How to Get Rid of Duplicate Content
While it might seem like a large undertaking to fix all of your duplicate content, it can have a big payoff and it is worth the effort. Cleaning up your duplicate content can often result in a significant uptick in your organic traffic. The good news is that you have several tools at your disposal to combat duplicate content. Here’s how to fix your duplicate content issues:
This will allow you to choose one page that you want displayed in search results. Take the URL of the chosen page and add <link href=“http://mysite.com/chosen-page/” rel=“canonical”/> in to the <head> section of all the duplicate pages. This points all the duplicates towards canonical version and lets the Googlebot know which page is a duplicate and which one should be included in search results. You can find documentation on the canonical tag on Google and on Moz.
A 301 redirect works similar to the canonical. The difference is that while the Rel=”canonical” tag allows duplicates pages to be visible to users, a 301 redirect takes users and search bots to the chosen page. You should always use a 301 redirect to:
- Force the www or non-www version of your site
- Force the http:// or https:// version of your site
- Enforce proper capitalization in your URLs
- Remove old content and send users to new content
You can verify your redirects are 301s with this tool from SEO Book.
Adding <meta name=”robots” content=”noindex”> to the duplicate page will prevent search bots from indexing that page, also preventing the duplicate page to be displayed in search results. This is really impactful for fixing taxonomy generated duplicate content – often category and tag pages can have the noindex command automatically applied.
Google Search Console
From Google Search Console (Webmaster Tools), you can set the preferred domain (www vs non-www) and you can configure how Google handles parameters. To establish whether Google will show the www or non-www version of your site, click the gear box in the top right and then click site settings and select the preferred domain.
To change how Googlebot crawls your parameters, go to Crawl > URL Parameters >. Then click edit for the parameter you want to configure.
When you click edit, you’ll see a pop up asking whether or not the parameter changes the content of the page. Use this dialog to set up how Google interacts with the URL parameters.
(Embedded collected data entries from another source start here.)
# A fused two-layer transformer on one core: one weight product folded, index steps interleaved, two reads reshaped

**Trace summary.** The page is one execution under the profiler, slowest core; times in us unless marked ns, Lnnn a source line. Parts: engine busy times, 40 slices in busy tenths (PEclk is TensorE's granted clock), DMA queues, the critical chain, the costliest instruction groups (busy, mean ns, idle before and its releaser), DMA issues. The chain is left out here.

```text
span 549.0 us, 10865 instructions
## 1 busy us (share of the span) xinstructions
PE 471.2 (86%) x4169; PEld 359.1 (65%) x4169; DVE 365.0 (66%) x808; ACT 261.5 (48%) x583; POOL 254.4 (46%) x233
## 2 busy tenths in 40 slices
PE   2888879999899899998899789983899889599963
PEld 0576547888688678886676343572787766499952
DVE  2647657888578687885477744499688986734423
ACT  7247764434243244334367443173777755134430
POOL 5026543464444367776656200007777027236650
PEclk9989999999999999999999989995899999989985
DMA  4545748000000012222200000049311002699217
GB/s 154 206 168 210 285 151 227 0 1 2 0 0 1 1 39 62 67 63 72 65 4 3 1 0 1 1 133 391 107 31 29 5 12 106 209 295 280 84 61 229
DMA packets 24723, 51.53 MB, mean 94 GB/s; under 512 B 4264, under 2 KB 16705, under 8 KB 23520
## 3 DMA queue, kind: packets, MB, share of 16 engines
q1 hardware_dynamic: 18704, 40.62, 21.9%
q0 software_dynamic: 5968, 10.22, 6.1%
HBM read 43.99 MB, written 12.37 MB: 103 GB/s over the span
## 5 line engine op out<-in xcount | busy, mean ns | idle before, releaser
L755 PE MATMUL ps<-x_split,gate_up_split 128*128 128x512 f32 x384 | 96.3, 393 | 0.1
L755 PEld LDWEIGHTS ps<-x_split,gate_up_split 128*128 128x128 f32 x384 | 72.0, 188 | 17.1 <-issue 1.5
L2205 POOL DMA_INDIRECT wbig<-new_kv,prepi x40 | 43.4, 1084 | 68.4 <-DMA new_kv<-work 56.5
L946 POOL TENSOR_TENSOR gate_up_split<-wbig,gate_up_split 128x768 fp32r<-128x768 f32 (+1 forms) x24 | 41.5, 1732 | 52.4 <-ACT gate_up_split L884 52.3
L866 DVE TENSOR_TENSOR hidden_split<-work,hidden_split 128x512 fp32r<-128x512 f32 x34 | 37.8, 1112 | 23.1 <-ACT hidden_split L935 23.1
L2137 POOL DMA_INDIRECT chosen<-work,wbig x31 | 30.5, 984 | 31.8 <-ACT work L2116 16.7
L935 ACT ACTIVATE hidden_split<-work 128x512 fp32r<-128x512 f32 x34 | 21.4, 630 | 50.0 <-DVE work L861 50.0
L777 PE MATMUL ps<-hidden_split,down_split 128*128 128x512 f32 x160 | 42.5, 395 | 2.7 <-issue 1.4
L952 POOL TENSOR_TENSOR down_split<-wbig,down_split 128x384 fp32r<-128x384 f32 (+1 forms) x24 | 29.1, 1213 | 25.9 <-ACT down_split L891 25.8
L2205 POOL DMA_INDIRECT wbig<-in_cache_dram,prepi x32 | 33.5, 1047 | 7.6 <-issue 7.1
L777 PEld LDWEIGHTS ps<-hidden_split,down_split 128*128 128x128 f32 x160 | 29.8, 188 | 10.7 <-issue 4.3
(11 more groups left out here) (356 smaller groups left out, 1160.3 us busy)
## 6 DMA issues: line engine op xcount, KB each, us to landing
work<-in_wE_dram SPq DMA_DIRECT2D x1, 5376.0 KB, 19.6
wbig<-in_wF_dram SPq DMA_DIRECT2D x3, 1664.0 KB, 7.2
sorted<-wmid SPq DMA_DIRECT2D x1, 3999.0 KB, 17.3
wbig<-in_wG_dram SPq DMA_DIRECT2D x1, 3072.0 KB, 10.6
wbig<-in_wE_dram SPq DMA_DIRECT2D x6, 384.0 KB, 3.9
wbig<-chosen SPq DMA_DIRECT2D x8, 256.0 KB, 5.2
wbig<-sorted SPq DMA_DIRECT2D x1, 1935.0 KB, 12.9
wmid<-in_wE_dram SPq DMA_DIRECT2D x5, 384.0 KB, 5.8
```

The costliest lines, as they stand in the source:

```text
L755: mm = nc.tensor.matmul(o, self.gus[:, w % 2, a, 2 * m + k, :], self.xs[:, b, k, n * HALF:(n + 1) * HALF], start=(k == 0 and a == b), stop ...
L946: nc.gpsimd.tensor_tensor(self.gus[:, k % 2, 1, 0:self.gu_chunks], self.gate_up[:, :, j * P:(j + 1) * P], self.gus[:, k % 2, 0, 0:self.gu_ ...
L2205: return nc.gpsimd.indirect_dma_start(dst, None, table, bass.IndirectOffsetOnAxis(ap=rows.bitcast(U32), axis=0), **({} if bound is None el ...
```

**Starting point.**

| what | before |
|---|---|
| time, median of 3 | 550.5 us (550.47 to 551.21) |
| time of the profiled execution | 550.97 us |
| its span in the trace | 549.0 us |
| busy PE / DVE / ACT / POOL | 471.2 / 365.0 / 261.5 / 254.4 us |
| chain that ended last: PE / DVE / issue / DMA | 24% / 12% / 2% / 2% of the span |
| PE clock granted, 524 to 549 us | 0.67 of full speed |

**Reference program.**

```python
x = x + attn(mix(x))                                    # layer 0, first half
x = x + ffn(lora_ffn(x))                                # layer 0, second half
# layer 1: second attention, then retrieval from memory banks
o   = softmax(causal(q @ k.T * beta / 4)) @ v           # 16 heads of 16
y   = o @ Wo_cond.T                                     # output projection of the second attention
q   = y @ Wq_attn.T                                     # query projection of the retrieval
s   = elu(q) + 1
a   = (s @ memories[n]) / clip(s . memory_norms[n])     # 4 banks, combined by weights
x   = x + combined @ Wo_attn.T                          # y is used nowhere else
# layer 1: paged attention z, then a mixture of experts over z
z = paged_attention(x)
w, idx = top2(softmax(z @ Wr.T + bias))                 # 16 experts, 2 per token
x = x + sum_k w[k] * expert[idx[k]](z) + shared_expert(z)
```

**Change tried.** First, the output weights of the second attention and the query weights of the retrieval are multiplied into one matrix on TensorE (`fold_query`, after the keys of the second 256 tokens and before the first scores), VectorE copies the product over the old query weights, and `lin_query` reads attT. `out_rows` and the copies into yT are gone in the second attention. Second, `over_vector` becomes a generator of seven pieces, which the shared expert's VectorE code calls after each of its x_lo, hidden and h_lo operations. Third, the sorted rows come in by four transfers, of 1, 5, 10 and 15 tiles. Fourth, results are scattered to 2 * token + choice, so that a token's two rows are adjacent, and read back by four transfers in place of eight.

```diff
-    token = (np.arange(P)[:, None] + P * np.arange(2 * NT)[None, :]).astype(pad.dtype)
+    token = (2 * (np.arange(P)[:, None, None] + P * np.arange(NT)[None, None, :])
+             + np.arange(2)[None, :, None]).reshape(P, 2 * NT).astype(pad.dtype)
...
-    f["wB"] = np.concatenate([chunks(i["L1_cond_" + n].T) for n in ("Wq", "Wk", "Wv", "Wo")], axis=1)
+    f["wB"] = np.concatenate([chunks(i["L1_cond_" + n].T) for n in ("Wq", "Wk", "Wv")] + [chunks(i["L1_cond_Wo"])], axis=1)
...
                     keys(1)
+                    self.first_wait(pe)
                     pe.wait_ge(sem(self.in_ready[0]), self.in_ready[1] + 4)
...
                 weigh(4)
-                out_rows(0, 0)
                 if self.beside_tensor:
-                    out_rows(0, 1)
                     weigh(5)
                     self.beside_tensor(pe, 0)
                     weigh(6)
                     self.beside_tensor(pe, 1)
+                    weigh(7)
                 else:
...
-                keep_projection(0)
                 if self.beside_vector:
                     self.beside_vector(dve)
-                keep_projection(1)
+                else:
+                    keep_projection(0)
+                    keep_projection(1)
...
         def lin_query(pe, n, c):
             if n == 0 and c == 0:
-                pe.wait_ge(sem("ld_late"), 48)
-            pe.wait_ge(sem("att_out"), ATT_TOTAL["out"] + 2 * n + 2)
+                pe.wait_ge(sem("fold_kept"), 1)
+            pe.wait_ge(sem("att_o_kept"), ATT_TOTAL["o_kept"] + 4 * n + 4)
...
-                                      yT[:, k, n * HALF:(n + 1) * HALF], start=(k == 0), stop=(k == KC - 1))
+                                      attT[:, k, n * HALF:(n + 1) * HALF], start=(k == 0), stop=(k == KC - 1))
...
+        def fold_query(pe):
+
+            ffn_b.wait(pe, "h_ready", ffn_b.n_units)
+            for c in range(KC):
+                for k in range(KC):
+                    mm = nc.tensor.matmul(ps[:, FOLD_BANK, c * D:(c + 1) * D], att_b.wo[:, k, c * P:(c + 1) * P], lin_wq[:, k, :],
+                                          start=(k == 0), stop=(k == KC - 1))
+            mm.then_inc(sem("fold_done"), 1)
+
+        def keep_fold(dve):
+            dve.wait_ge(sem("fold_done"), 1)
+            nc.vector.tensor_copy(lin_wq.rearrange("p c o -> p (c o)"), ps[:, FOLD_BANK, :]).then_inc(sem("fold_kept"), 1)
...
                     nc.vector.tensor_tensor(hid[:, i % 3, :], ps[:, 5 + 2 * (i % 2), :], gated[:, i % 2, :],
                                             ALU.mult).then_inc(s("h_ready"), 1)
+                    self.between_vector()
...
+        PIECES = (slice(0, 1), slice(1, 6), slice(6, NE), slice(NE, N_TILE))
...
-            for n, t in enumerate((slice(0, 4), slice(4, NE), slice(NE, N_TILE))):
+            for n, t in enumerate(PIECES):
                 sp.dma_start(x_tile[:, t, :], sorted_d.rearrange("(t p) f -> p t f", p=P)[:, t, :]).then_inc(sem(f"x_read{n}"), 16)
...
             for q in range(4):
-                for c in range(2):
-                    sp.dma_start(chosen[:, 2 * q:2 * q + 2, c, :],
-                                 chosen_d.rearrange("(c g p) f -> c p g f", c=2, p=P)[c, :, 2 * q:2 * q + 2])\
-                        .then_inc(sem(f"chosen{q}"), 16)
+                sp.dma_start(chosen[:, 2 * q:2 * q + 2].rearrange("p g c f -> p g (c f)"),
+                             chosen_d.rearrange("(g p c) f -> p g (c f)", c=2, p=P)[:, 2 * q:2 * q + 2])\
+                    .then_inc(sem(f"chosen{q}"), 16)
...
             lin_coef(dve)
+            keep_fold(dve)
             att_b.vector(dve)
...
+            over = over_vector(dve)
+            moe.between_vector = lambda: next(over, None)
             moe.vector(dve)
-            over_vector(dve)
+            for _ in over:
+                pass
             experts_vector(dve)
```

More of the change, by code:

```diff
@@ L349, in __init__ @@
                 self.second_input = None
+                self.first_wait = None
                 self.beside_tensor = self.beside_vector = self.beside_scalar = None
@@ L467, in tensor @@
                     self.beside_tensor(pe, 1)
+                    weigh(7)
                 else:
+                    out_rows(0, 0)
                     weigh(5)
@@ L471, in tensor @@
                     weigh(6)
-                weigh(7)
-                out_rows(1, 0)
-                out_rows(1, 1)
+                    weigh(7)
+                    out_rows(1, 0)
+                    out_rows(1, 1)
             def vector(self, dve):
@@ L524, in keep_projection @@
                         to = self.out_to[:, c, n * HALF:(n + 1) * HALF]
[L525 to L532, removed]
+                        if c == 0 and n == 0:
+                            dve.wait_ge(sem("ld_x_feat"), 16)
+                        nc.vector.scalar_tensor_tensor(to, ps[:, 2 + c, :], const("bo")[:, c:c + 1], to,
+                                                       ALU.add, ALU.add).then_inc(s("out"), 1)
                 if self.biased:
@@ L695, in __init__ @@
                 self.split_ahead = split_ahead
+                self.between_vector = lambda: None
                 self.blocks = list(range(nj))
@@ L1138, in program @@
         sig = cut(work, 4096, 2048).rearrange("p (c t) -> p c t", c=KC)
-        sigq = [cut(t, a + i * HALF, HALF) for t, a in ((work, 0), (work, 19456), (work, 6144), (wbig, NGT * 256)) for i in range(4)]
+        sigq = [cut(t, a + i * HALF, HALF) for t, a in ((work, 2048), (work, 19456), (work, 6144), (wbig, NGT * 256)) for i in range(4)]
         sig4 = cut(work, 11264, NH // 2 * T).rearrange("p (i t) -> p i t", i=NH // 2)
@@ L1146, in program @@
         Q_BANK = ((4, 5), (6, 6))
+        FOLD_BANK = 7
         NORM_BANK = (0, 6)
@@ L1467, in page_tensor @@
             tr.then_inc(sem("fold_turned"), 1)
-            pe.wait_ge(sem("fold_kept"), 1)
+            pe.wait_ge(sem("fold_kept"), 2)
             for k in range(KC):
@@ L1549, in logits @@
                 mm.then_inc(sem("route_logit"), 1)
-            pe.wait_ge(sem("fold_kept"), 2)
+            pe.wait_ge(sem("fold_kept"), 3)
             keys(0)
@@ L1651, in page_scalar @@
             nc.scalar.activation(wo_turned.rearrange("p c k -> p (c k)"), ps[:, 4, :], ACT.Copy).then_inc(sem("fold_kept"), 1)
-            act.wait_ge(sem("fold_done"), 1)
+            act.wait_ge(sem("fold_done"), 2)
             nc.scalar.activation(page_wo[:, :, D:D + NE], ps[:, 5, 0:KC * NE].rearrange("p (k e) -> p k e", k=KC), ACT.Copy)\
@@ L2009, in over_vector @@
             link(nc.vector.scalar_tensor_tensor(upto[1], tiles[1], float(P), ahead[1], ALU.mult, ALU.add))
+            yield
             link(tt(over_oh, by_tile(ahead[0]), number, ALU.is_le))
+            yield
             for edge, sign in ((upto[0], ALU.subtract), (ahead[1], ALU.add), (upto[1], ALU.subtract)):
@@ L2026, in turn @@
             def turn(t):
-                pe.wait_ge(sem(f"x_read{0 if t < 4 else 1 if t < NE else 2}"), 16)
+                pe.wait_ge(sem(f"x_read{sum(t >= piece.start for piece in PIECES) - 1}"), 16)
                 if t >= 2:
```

Country Specific Top-Level Domains
If you have a large company with domains in different countries, it may not be possible to create completely unique content for every page. This can be taken care of Google Webmaster Tools. Navigate to Search Traffic > International Targeting in each of the country domains and select the country of the intended audience for each site.
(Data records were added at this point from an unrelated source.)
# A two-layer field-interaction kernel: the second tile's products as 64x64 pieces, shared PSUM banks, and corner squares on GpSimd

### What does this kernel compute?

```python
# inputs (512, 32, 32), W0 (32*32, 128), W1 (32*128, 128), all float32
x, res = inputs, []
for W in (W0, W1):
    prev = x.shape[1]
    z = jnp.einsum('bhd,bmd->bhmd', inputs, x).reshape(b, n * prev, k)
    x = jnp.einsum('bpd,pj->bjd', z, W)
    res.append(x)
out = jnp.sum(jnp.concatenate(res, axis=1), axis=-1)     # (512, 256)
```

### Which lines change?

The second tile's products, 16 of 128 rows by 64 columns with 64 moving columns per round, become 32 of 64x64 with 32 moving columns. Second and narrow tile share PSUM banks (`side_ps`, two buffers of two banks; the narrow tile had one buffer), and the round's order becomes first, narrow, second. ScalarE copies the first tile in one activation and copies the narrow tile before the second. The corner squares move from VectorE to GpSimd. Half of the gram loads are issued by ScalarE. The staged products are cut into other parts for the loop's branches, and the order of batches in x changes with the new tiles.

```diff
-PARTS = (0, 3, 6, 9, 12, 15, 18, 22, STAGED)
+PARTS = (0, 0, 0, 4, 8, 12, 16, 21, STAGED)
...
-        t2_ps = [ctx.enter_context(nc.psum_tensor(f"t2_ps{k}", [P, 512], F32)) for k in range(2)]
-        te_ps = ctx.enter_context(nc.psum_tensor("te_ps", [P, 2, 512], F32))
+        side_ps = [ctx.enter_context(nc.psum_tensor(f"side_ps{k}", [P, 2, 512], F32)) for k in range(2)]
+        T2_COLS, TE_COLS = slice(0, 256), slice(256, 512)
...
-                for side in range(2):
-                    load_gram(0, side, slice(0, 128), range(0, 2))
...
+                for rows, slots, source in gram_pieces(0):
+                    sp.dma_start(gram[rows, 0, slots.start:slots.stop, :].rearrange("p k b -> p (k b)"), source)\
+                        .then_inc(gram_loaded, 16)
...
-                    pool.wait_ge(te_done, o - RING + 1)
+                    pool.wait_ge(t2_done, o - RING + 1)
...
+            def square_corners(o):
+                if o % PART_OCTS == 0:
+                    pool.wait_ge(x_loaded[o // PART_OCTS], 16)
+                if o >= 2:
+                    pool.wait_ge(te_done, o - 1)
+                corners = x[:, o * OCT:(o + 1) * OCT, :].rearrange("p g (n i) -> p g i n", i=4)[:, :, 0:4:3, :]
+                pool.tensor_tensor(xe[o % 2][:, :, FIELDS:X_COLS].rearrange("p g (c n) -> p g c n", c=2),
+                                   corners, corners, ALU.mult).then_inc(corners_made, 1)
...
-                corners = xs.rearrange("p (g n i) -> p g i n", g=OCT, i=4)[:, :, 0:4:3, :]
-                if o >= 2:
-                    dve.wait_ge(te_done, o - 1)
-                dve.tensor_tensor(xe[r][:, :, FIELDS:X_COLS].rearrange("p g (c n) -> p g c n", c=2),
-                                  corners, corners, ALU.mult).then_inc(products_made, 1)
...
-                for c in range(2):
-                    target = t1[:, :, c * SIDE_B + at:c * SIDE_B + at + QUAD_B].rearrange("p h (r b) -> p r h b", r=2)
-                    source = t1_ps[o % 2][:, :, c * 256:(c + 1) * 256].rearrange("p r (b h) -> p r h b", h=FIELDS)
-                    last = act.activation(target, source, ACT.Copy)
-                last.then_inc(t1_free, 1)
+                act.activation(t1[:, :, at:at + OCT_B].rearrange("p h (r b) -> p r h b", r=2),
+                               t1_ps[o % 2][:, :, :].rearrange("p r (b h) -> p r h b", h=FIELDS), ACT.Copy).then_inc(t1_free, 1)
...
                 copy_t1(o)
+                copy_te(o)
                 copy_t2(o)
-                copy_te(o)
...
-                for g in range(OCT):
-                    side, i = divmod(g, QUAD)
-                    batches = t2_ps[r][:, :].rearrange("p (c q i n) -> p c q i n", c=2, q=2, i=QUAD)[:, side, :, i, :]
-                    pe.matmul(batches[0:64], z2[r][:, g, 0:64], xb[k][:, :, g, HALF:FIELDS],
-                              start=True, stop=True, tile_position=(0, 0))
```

It’s important to do a few other things to completely differentiate from other country domains. For example, adding local addresses and phone numbers to each country’s site will help clarify which audience is intended. Using a local server and rel=“alternate” hreflang=“x” provides more information to Googlebots about content directed towards specific audiences.
Rel=”prev” / “next”
While paginated content is important for discovery and crawl purposes, these pages can create a significant amount of duplicate content (especially if you have a lot of different categories). You can help Google understand that the pages are part of a sequence using rel=“next” and rel=”prev”. This helps Google understand the relationship between pages, but it won’t inherently prevent duplicate content. As such, you should still use the meta robots noindex command on all paginated pages (excluding the first page).